Lowe’s (LOW) Q1 revenue surpassed expectations, reaching $21.36 billion, despite a decrease in DIY projects. This figure is slightly higher than the anticipated $21.13 billion. The company’s same-store sales saw a 4.1% decline, a minor improvement from the 4.3% drop in Q1 last year.
Lowe’s noted a decrease in everyday customers’ purchases of big-ticket items. However, this was partially countered by increased sales in the Pro and online segments. CEO Marvin Ellison attributed the Q1 success to “strong execution and enhanced customer service,” including the launch of a national DIY loyalty program and same-day delivery expansion.
Ellison stated that the Total Home strategy, which aims to provide a comprehensive range of products for DIYers and professionals, has contributed to the growth in the Pro and online segments. The company’s adjusted earnings per share were $3.06, exceeding the expected $2.95 but lower than the $3.67 from the same period last year.
Telsey Advisory Group’s Joe Feldman maintained a Hold rating on Lowe’s, citing industry challenges such as a weak housing market, consumer caution in spending, particularly on significant projects, and the normalization of pandemic-related gains. However, Feldman suggested that focusing on serving professionals, enhancing digital services, improving installation services, and elevating product assortment could drive growth.
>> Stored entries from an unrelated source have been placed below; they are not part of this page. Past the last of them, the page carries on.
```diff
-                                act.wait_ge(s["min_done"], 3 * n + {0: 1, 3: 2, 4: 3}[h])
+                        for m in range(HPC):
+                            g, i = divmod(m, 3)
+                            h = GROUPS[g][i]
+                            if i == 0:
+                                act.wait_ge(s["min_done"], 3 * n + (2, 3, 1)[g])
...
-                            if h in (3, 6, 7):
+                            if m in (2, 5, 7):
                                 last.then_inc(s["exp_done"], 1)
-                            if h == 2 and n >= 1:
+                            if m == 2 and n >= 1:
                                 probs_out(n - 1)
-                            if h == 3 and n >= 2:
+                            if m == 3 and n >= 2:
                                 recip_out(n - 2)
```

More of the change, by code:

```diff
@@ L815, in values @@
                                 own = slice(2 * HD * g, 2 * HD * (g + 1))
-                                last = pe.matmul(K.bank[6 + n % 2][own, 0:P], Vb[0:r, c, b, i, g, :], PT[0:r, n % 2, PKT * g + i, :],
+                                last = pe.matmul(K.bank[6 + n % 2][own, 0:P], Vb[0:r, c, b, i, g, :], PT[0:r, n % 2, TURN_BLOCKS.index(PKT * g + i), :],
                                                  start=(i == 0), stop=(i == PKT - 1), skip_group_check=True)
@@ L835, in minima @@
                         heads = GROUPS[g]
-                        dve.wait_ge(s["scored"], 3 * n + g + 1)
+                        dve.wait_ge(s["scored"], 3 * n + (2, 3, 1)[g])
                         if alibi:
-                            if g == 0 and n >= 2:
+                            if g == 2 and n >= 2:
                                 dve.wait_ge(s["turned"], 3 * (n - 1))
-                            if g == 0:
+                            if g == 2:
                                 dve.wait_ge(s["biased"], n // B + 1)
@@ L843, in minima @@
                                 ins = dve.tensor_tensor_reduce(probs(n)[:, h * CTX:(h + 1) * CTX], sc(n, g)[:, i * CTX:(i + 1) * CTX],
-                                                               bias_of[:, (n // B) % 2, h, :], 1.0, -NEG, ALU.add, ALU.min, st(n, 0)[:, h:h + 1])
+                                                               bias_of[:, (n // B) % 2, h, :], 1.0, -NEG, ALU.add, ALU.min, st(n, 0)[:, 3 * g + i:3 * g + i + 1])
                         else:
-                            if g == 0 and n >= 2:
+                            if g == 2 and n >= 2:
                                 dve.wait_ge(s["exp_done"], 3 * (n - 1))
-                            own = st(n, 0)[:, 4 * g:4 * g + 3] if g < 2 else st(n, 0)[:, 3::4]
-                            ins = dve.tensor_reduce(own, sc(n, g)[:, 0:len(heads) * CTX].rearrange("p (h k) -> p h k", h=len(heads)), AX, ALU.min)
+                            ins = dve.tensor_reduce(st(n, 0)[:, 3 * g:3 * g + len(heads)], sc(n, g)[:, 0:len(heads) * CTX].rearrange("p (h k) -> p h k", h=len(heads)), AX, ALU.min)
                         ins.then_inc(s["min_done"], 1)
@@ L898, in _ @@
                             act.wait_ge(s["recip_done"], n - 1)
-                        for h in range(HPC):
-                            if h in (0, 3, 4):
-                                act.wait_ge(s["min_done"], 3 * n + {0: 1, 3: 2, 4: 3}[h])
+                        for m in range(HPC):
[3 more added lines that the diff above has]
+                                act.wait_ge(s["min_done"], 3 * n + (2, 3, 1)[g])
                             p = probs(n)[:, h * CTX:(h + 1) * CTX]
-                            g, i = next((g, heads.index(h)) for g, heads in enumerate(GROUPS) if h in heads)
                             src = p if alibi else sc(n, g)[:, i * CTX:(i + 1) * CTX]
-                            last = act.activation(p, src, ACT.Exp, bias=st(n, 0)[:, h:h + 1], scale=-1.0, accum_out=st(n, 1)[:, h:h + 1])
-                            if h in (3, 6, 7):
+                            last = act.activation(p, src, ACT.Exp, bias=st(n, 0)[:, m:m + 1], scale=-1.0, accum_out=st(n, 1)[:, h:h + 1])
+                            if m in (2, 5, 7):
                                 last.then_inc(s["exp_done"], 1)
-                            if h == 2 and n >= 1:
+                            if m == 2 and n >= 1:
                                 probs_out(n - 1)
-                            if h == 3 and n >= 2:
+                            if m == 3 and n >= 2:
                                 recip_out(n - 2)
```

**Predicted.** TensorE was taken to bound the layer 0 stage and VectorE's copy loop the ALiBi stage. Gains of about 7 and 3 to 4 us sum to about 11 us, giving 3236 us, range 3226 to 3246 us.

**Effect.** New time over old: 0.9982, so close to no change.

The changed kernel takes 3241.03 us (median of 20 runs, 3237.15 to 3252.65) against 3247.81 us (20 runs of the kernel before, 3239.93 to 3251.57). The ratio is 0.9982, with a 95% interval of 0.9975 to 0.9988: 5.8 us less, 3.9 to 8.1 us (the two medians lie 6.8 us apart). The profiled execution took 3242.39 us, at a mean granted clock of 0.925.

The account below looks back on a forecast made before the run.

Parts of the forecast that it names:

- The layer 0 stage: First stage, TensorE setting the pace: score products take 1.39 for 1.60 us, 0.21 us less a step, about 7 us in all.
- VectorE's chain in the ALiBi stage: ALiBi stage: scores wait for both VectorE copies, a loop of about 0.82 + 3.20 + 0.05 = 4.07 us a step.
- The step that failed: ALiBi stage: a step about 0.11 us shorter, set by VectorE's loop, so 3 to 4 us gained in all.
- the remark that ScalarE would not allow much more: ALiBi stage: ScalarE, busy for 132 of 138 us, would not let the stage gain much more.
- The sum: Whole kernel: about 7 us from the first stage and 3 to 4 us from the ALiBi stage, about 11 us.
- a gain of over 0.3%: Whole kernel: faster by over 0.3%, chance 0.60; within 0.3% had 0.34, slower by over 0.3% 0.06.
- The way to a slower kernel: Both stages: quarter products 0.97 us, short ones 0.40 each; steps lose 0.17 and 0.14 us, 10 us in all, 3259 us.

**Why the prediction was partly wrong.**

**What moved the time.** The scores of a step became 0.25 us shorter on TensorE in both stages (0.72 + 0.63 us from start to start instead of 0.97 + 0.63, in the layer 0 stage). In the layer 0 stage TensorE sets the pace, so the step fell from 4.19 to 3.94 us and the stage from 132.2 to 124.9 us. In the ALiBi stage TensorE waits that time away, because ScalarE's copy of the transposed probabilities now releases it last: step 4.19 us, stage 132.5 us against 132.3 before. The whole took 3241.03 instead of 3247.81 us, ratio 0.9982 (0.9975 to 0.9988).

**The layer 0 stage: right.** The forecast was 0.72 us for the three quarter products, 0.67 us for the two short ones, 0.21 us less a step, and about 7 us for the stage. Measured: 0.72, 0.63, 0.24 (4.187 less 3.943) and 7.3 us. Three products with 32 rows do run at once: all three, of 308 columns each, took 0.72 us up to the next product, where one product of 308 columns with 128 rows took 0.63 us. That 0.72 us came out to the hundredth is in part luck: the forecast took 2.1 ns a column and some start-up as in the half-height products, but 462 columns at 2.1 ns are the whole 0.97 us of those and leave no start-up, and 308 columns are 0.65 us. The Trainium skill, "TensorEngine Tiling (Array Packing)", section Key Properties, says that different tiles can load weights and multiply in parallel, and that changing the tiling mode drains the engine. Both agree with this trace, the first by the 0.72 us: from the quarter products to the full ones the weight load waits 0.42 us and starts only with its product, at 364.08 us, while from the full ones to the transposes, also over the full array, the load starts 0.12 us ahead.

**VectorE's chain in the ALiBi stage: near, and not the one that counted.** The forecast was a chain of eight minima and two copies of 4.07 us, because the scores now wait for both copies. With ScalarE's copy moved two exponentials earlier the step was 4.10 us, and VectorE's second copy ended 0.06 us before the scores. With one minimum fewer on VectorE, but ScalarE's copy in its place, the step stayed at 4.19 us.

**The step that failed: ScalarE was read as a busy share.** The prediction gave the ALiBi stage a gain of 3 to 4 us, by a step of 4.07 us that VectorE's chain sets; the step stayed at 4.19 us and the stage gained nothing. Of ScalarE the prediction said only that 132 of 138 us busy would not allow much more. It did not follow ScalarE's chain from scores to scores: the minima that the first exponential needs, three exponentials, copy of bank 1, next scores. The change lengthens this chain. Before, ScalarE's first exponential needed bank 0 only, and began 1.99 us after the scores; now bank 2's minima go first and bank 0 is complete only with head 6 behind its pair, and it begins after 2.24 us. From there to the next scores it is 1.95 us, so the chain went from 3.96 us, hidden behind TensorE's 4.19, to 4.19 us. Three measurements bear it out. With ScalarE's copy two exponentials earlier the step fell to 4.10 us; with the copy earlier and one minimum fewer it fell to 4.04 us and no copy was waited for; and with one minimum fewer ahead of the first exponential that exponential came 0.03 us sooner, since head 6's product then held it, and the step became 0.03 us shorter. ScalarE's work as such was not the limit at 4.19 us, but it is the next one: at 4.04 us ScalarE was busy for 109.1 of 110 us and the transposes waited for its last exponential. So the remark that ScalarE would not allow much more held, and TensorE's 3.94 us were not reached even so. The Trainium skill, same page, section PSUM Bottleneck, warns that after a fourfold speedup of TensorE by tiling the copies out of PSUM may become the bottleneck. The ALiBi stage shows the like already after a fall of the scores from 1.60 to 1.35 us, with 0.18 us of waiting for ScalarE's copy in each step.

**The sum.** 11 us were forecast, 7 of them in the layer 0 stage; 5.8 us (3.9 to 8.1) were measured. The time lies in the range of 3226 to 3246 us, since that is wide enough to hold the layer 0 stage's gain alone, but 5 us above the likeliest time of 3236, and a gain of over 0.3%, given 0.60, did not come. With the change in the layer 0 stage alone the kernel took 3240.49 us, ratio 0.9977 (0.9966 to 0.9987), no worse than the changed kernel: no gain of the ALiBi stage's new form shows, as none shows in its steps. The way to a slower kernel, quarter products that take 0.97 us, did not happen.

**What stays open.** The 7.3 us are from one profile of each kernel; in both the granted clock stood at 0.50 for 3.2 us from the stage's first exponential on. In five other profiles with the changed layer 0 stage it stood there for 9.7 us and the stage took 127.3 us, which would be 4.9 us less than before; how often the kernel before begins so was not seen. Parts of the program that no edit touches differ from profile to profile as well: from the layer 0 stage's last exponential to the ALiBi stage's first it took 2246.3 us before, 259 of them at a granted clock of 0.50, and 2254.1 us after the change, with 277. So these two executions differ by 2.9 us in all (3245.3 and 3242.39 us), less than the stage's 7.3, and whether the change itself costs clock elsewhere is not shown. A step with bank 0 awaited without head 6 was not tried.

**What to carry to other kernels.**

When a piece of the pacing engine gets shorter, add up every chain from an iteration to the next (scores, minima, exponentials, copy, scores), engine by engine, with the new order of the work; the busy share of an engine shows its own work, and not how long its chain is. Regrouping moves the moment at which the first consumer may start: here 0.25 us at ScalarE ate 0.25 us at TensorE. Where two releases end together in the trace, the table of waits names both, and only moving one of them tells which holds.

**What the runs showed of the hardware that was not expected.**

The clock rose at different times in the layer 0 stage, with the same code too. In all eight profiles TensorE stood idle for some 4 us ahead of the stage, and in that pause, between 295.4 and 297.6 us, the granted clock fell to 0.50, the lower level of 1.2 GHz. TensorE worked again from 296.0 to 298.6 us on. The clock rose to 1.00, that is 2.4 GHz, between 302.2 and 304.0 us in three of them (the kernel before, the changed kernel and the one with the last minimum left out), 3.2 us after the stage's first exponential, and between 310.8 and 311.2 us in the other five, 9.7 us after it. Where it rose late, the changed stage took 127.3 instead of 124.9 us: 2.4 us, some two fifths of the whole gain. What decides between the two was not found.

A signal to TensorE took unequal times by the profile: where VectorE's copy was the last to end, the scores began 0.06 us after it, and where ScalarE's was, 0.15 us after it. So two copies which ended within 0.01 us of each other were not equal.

Lowe’s, with a 75% DIY customer base, contrasts with Home Depot’s 25%. In Home Depot’s recent earnings call, executives highlighted a consumer shift toward services, a slower housing market due to higher mortgage rates, and unfavorable weather conditions delaying the spring selling season.
Lowe’s shares saw a pre-market increase of nearly 3%, and year-to-date, the shares are up 3%, trailing the S&P 500’s 11% gain. The company reaffirmed its 2024 outlook, projecting total sales of $84 to $85 billion and a 2% to 3% year-over-year decline in same-store sales.